The study was approved by the Ethical Committee Review Board for Research Center and Community Engagement of the University of Jember No. 1206/UN25.3.2/PM/2013. Then, we obtained ethical and administrative approval from the Department of Political Unity for the Protection of the Public, the National Health Department of each district, and the public health centers. We interviewed and informed the public health centers about the study, and then informed the participants about the study in their area. After receiving permission from the participants, we designed a data collection plan.
This study employed descriptive and comparative data analyses. Descriptive statistics, including frequencies and percentages, were used to summarize categorical measures; means and standard deviation were used to summarize continuous measures.

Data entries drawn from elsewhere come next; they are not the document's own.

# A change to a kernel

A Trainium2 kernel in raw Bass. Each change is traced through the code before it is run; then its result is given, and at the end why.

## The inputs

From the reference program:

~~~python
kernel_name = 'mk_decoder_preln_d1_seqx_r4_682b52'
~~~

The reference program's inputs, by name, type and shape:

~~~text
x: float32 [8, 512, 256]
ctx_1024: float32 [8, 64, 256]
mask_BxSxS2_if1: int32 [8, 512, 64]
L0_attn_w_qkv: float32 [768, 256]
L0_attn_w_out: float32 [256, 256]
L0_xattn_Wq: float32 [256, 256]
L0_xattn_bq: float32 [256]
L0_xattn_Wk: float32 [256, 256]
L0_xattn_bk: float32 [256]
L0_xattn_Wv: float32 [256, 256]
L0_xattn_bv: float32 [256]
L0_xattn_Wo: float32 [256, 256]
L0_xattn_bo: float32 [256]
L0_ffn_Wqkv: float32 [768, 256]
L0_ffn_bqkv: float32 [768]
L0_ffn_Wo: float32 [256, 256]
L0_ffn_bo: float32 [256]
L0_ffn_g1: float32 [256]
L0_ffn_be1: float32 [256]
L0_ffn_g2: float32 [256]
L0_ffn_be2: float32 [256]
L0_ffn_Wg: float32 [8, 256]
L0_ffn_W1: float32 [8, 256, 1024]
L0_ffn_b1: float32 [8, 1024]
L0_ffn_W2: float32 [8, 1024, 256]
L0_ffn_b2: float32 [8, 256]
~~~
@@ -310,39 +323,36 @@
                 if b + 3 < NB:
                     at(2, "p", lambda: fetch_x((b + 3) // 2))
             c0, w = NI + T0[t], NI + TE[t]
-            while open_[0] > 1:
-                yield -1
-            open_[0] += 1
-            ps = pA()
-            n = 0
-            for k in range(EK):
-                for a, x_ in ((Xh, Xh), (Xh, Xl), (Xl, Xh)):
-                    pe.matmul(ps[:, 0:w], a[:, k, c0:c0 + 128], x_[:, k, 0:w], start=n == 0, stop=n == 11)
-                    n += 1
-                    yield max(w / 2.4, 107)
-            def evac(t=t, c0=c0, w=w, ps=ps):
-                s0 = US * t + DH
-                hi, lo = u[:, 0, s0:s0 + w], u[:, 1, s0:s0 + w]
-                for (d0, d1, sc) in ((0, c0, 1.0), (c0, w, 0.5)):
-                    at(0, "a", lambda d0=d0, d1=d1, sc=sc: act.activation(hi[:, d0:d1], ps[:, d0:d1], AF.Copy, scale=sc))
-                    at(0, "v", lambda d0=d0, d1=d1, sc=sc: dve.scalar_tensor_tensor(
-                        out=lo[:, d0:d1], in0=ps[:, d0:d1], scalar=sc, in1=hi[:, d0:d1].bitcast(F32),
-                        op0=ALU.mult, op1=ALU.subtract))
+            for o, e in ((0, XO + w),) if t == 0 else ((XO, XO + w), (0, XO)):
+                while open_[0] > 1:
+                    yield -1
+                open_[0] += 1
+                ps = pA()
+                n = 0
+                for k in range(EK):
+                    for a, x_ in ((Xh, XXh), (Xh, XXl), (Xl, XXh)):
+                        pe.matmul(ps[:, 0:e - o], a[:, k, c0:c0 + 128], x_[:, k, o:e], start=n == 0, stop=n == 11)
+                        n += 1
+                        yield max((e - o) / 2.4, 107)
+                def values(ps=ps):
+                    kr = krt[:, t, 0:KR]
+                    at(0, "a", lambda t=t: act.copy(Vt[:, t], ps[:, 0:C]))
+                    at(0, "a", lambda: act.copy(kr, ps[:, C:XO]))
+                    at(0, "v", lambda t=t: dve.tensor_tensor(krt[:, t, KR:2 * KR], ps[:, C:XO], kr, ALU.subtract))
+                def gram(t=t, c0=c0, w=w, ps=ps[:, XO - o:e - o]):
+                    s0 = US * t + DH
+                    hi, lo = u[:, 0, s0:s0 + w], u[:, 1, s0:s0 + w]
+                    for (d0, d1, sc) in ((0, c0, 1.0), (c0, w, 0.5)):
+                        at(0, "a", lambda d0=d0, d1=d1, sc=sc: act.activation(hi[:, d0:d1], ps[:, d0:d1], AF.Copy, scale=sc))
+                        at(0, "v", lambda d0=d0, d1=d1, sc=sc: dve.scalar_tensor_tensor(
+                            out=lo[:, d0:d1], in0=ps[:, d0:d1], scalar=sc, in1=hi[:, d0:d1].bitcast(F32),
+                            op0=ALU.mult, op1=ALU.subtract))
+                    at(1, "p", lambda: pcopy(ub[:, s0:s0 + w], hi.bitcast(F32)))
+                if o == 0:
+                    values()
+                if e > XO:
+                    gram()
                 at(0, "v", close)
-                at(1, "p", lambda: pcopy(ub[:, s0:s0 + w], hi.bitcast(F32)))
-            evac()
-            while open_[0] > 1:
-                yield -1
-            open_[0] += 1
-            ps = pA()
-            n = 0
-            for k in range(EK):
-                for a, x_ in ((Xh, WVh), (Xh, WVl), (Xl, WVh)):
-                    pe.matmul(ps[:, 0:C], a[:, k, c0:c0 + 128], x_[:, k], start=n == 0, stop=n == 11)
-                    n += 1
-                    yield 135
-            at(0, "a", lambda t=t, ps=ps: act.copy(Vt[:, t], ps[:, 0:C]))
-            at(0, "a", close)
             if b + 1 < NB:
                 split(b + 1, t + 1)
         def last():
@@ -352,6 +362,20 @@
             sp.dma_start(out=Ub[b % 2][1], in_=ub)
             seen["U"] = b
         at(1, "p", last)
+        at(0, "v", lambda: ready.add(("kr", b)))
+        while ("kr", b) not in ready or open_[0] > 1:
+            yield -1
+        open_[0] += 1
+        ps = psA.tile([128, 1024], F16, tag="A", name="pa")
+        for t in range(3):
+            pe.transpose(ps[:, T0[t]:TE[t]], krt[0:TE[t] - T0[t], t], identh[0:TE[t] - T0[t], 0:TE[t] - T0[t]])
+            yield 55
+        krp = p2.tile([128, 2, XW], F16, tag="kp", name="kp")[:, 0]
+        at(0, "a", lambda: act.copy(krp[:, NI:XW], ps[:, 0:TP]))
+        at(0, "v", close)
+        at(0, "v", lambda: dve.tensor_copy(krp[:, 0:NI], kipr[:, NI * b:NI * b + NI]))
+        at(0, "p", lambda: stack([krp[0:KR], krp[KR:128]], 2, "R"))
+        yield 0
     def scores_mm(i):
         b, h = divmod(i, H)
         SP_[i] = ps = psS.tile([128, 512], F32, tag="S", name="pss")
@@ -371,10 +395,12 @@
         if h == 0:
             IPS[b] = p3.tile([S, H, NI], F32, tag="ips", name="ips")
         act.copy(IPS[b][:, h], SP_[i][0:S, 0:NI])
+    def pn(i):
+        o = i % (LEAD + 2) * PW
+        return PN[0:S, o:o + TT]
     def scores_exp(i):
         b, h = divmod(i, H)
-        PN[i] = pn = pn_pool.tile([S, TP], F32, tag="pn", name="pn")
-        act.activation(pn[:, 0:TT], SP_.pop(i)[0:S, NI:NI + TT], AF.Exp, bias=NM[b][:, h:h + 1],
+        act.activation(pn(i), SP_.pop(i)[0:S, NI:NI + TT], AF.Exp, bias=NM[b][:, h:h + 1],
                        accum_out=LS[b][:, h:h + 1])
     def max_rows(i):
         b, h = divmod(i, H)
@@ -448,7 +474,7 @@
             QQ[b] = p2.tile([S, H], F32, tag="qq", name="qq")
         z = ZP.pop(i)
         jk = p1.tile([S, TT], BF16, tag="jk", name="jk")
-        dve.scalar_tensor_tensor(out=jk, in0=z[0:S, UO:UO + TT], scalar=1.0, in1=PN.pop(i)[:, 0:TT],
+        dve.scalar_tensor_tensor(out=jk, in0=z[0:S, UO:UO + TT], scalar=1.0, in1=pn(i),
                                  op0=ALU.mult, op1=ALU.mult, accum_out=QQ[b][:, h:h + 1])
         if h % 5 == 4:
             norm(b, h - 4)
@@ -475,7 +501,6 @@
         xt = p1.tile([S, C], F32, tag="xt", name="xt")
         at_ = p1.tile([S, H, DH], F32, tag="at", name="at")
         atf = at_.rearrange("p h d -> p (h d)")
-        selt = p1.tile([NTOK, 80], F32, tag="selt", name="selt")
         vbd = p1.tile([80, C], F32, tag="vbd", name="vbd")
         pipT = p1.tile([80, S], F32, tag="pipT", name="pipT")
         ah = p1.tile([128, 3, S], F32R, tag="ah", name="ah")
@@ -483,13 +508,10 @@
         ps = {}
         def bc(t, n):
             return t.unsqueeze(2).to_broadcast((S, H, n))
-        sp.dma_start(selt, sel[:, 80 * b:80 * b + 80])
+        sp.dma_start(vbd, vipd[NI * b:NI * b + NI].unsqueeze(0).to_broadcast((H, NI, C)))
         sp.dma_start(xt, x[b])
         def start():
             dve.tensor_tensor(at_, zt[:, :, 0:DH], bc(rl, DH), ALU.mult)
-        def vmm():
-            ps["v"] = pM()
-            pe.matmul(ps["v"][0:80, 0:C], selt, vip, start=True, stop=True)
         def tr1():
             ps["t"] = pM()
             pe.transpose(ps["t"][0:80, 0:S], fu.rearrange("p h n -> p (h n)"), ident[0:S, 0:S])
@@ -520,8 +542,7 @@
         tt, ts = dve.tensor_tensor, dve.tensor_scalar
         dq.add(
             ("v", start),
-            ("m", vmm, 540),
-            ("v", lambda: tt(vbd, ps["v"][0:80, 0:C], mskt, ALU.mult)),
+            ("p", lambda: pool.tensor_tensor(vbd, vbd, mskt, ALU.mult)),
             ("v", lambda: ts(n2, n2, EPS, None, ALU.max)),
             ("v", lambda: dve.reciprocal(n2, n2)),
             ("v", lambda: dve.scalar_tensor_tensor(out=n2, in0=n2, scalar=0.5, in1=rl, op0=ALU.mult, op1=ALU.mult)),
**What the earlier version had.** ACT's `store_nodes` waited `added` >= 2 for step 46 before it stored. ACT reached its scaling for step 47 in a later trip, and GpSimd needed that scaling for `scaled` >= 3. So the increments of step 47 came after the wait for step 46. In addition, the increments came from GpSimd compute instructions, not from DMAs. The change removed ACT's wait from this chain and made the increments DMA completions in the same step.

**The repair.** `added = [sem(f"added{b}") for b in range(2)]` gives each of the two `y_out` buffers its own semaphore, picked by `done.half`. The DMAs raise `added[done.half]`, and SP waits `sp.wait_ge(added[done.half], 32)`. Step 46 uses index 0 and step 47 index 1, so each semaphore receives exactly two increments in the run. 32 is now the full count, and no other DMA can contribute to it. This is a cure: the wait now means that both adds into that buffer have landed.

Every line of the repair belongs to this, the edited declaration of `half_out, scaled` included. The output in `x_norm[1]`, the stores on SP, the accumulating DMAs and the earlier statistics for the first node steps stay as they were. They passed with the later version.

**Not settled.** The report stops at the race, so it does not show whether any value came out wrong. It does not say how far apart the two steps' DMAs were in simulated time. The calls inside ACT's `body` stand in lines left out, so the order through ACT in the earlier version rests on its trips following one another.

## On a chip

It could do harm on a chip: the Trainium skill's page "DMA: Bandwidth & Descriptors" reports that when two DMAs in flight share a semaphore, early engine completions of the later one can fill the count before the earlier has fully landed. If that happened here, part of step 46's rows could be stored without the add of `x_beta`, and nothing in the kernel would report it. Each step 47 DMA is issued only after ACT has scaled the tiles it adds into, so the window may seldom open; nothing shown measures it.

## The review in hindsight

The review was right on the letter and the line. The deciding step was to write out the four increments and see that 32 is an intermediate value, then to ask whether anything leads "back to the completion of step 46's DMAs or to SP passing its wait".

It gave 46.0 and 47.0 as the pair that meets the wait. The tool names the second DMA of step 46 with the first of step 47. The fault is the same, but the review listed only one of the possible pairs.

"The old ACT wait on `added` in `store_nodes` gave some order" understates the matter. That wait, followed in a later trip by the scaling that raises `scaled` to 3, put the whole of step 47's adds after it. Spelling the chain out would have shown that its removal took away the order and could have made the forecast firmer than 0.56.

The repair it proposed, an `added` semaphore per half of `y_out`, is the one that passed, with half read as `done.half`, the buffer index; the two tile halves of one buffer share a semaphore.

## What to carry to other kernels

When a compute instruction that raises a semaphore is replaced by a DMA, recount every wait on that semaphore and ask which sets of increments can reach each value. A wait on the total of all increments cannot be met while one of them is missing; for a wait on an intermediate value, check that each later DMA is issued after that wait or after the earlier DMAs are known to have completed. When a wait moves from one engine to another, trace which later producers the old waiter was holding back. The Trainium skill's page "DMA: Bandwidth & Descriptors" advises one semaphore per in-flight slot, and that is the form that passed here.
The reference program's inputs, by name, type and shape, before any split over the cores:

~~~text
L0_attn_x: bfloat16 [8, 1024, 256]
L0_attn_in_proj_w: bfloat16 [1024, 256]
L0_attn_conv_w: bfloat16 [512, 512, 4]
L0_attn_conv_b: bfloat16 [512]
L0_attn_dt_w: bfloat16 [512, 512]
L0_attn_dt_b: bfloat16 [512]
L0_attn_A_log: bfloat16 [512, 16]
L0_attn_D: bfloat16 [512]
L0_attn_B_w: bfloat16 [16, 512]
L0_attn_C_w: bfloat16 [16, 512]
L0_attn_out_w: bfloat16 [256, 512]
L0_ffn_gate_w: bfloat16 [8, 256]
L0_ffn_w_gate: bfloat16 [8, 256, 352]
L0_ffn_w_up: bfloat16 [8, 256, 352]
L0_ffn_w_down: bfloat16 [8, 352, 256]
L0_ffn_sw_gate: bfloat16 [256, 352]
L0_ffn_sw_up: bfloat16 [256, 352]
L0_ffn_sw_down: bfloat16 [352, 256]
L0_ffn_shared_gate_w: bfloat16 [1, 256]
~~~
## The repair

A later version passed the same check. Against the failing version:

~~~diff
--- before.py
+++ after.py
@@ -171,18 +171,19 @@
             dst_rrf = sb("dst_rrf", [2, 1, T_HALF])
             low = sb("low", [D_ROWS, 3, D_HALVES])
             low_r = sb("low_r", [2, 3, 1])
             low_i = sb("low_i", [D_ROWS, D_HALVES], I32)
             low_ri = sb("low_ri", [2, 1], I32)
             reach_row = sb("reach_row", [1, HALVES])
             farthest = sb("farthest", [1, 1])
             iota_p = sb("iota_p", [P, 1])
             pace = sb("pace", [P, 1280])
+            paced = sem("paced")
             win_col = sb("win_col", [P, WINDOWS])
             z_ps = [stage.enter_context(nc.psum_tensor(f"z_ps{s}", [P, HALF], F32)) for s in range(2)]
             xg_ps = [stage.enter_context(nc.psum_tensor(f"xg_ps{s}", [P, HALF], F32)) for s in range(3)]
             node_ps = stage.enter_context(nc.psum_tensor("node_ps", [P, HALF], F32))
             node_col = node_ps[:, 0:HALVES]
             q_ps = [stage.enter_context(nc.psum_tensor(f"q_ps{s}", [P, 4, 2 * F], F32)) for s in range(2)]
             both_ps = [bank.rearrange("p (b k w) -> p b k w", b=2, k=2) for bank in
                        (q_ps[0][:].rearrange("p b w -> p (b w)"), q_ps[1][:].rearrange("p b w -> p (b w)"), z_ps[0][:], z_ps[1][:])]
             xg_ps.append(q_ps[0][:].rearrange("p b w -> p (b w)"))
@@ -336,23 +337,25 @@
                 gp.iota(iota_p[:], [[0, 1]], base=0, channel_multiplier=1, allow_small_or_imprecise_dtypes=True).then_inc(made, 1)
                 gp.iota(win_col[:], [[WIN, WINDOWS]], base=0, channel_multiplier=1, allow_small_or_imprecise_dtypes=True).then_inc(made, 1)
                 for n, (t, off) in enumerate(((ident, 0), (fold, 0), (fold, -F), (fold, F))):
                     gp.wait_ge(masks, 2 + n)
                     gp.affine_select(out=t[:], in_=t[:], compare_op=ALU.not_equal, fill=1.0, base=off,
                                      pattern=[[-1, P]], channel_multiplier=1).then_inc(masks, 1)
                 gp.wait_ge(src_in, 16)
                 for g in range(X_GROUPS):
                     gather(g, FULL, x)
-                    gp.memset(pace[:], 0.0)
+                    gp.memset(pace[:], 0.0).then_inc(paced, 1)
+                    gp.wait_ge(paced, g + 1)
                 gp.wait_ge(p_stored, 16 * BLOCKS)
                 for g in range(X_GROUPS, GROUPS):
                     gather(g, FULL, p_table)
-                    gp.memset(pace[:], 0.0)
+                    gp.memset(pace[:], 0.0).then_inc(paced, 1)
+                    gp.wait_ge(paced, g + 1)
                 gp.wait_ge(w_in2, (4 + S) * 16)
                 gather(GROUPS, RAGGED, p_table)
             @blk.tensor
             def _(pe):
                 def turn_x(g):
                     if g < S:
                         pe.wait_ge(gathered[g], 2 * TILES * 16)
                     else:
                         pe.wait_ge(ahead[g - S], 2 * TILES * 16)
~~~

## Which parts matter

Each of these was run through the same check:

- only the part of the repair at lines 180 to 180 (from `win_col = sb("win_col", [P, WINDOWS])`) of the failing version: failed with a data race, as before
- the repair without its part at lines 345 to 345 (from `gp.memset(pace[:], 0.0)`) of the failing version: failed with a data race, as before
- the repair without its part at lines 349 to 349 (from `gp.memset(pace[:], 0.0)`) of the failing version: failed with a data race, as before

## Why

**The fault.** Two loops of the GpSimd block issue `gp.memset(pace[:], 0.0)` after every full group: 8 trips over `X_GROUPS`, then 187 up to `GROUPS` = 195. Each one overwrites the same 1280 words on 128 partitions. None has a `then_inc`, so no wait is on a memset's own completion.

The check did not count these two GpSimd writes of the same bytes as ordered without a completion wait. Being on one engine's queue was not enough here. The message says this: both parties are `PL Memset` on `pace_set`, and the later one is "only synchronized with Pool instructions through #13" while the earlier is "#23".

The independent t test was used to analyze: (1) differences in the WHZ, HAZ, WAZ, and BAZ levels preintervention and postintervention by the NFCPP program with LFCF over 6 weeks; and (2) differences in the level of weight per age, height per age, and weight per height preintervention and postintervention by the NFCPP program with LCF over 6 weeks. IBM SPSS Statistics ver. 22.0 (IBM Co., Armonk, NY, USA) was used for the analyses. An alpha value of P<0.05 was used to determine the statistical significance.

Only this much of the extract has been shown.